Work order: For each line below that includes the string "waits", show the whole line.

-*-

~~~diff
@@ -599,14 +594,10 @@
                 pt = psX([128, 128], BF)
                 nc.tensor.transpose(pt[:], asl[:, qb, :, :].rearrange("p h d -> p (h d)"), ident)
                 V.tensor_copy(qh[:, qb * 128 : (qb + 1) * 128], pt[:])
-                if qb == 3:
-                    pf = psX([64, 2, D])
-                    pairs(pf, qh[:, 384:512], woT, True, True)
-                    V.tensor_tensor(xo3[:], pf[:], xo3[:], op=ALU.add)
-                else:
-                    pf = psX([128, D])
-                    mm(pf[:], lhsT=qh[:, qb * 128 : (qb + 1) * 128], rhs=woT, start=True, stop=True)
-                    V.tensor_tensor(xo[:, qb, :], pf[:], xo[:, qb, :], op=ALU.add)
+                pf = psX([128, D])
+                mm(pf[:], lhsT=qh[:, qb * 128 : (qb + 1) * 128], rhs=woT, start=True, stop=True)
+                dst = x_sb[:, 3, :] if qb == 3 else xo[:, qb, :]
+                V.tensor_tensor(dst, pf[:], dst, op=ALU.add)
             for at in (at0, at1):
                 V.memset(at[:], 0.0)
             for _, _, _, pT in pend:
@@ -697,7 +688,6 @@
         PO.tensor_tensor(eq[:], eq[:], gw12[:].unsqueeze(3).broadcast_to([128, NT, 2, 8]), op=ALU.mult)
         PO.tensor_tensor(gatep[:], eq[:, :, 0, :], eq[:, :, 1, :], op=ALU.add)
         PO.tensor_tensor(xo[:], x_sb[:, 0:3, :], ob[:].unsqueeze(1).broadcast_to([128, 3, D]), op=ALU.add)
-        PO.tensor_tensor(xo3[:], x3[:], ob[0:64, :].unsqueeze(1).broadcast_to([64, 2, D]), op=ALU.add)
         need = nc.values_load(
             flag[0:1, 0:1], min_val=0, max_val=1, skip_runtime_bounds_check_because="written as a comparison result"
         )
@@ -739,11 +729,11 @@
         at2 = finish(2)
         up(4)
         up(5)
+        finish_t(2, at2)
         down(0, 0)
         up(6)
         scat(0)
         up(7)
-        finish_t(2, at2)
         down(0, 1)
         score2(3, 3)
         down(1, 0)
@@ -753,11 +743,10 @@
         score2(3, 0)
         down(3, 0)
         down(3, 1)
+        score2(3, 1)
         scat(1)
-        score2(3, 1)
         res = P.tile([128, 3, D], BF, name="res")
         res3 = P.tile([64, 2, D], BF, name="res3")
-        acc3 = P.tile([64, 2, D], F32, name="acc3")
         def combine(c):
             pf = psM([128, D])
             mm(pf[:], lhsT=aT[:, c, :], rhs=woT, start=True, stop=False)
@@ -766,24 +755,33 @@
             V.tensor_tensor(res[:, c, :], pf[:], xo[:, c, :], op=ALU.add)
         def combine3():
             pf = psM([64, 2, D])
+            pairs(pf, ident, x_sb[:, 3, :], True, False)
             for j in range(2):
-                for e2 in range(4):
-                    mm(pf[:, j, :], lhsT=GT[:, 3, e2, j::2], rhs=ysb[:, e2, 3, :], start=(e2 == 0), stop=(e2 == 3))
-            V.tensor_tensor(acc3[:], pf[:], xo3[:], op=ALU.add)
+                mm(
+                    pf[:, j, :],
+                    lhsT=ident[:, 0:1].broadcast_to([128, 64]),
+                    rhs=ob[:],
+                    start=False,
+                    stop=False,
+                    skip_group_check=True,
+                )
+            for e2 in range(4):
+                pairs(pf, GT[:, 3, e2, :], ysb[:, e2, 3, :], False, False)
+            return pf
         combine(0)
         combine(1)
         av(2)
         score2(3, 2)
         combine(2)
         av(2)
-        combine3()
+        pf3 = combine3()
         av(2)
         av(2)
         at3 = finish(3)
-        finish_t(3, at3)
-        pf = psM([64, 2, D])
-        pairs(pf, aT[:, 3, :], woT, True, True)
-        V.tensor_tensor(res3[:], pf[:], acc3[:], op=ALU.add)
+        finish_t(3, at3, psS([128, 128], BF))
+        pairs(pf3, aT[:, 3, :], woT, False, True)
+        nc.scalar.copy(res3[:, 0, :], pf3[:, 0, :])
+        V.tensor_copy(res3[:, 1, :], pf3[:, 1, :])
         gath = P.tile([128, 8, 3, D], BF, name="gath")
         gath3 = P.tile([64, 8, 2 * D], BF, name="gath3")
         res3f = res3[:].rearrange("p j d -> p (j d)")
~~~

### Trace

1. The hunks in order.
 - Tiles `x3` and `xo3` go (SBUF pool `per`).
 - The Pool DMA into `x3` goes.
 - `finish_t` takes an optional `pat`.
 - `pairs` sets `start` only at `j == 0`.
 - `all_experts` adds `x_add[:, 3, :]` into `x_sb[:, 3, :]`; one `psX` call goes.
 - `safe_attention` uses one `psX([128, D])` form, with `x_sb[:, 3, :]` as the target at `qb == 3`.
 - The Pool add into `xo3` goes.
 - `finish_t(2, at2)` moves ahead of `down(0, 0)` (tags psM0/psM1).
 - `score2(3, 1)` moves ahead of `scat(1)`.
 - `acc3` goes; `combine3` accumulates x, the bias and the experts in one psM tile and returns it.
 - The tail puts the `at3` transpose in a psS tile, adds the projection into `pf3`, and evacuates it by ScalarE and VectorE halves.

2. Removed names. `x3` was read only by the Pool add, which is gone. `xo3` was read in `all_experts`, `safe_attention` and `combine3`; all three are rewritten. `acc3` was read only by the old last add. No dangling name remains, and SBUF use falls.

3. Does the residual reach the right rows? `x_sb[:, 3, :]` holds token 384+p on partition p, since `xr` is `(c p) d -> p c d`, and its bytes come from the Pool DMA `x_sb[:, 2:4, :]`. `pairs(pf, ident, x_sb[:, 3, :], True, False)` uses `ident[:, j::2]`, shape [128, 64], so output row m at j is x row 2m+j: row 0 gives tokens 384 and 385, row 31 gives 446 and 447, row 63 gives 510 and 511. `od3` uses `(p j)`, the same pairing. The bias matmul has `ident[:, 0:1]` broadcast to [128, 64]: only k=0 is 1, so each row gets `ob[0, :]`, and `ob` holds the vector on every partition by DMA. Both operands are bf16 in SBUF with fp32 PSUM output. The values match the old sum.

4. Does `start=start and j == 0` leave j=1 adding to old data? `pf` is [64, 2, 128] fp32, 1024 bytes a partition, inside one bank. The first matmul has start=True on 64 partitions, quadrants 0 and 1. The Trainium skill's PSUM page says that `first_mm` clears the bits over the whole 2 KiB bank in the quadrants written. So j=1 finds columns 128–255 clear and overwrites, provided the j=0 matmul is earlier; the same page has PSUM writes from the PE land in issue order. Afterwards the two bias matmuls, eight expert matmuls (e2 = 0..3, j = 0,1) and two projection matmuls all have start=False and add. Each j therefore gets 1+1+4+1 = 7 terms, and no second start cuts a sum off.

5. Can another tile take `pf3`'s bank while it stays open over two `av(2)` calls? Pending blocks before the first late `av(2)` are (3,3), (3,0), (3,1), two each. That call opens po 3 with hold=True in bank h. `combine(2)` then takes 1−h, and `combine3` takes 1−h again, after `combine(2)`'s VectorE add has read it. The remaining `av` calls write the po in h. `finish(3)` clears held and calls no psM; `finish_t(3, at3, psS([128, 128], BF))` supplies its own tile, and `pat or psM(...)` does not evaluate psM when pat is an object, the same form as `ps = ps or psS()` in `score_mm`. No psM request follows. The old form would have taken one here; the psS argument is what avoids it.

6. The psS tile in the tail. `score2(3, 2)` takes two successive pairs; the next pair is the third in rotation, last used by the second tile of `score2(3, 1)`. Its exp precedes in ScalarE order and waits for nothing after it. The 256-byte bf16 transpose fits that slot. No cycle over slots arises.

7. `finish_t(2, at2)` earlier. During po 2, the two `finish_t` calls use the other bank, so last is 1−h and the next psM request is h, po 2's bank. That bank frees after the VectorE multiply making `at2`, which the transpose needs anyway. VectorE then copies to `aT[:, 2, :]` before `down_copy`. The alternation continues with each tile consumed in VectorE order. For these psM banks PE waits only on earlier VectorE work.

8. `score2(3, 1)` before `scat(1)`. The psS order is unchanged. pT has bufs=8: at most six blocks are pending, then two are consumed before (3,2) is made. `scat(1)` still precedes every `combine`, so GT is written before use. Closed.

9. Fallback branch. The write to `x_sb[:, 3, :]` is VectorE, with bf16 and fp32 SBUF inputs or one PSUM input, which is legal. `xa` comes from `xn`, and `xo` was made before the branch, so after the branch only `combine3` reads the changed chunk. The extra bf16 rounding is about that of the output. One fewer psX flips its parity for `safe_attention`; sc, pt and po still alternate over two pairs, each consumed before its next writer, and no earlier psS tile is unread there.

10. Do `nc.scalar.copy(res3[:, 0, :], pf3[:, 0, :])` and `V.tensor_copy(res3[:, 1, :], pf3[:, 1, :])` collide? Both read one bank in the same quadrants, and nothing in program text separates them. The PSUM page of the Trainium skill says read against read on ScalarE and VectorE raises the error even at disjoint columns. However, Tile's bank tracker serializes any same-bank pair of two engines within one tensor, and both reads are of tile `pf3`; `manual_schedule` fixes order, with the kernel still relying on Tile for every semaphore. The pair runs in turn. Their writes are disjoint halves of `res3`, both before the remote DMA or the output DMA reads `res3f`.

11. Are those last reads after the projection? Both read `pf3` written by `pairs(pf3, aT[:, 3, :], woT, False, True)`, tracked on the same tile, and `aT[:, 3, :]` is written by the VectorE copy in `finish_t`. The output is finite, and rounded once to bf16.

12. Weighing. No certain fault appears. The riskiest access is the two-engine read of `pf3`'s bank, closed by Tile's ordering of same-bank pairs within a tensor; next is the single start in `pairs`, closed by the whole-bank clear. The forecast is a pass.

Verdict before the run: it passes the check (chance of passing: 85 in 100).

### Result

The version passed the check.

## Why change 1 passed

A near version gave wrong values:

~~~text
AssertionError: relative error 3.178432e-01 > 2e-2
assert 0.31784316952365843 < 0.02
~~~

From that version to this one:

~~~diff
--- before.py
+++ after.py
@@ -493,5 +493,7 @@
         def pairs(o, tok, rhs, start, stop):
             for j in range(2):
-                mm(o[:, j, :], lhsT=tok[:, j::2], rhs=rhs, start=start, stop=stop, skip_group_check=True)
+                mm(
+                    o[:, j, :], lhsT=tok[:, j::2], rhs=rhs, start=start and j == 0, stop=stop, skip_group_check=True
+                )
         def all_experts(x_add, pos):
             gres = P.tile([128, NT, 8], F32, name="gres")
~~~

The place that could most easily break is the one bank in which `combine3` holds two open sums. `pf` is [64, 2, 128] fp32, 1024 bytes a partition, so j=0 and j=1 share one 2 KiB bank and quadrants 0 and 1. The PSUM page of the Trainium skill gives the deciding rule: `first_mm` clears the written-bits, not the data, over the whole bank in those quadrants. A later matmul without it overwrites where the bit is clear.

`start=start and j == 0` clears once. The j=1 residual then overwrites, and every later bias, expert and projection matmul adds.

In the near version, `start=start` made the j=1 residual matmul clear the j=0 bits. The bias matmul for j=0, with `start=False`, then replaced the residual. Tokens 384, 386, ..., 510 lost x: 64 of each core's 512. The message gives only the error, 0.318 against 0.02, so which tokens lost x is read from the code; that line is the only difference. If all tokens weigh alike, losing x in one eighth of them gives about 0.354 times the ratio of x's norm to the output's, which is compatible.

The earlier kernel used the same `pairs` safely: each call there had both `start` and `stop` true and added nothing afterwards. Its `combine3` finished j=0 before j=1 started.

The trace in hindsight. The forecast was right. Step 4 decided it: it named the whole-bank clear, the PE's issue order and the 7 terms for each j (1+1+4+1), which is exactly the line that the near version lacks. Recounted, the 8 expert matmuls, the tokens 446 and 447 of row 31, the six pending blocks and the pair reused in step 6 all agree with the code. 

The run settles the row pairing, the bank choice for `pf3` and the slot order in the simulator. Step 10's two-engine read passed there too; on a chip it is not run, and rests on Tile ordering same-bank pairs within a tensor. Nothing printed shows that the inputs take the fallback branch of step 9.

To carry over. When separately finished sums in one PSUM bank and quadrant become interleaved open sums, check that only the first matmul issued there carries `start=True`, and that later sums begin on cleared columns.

-*-

Completed exercise:
6. The psS tile in the tail. `score2(3, 2)` takes two successive pairs; the next pair is the third in rotation, last used by the second tile of `score2(3, 1)`. Its exp precedes in ScalarE order and waits for nothing after it. The 256-byte bf16 transpose fits that slot. No cycle over slots arises.
7. `finish_t(2, at2)` earlier. During po 2, the two `finish_t` calls use the other bank, so last is 1−h and the next psM request is h, po 2's bank. That bank frees after the VectorE multiply making `at2`, which the transpose needs anyway. VectorE then copies to `aT[:, 2, :]` before `down_copy`. The alternation continues with each tile consumed in VectorE order. For these psM banks PE waits only on earlier VectorE work.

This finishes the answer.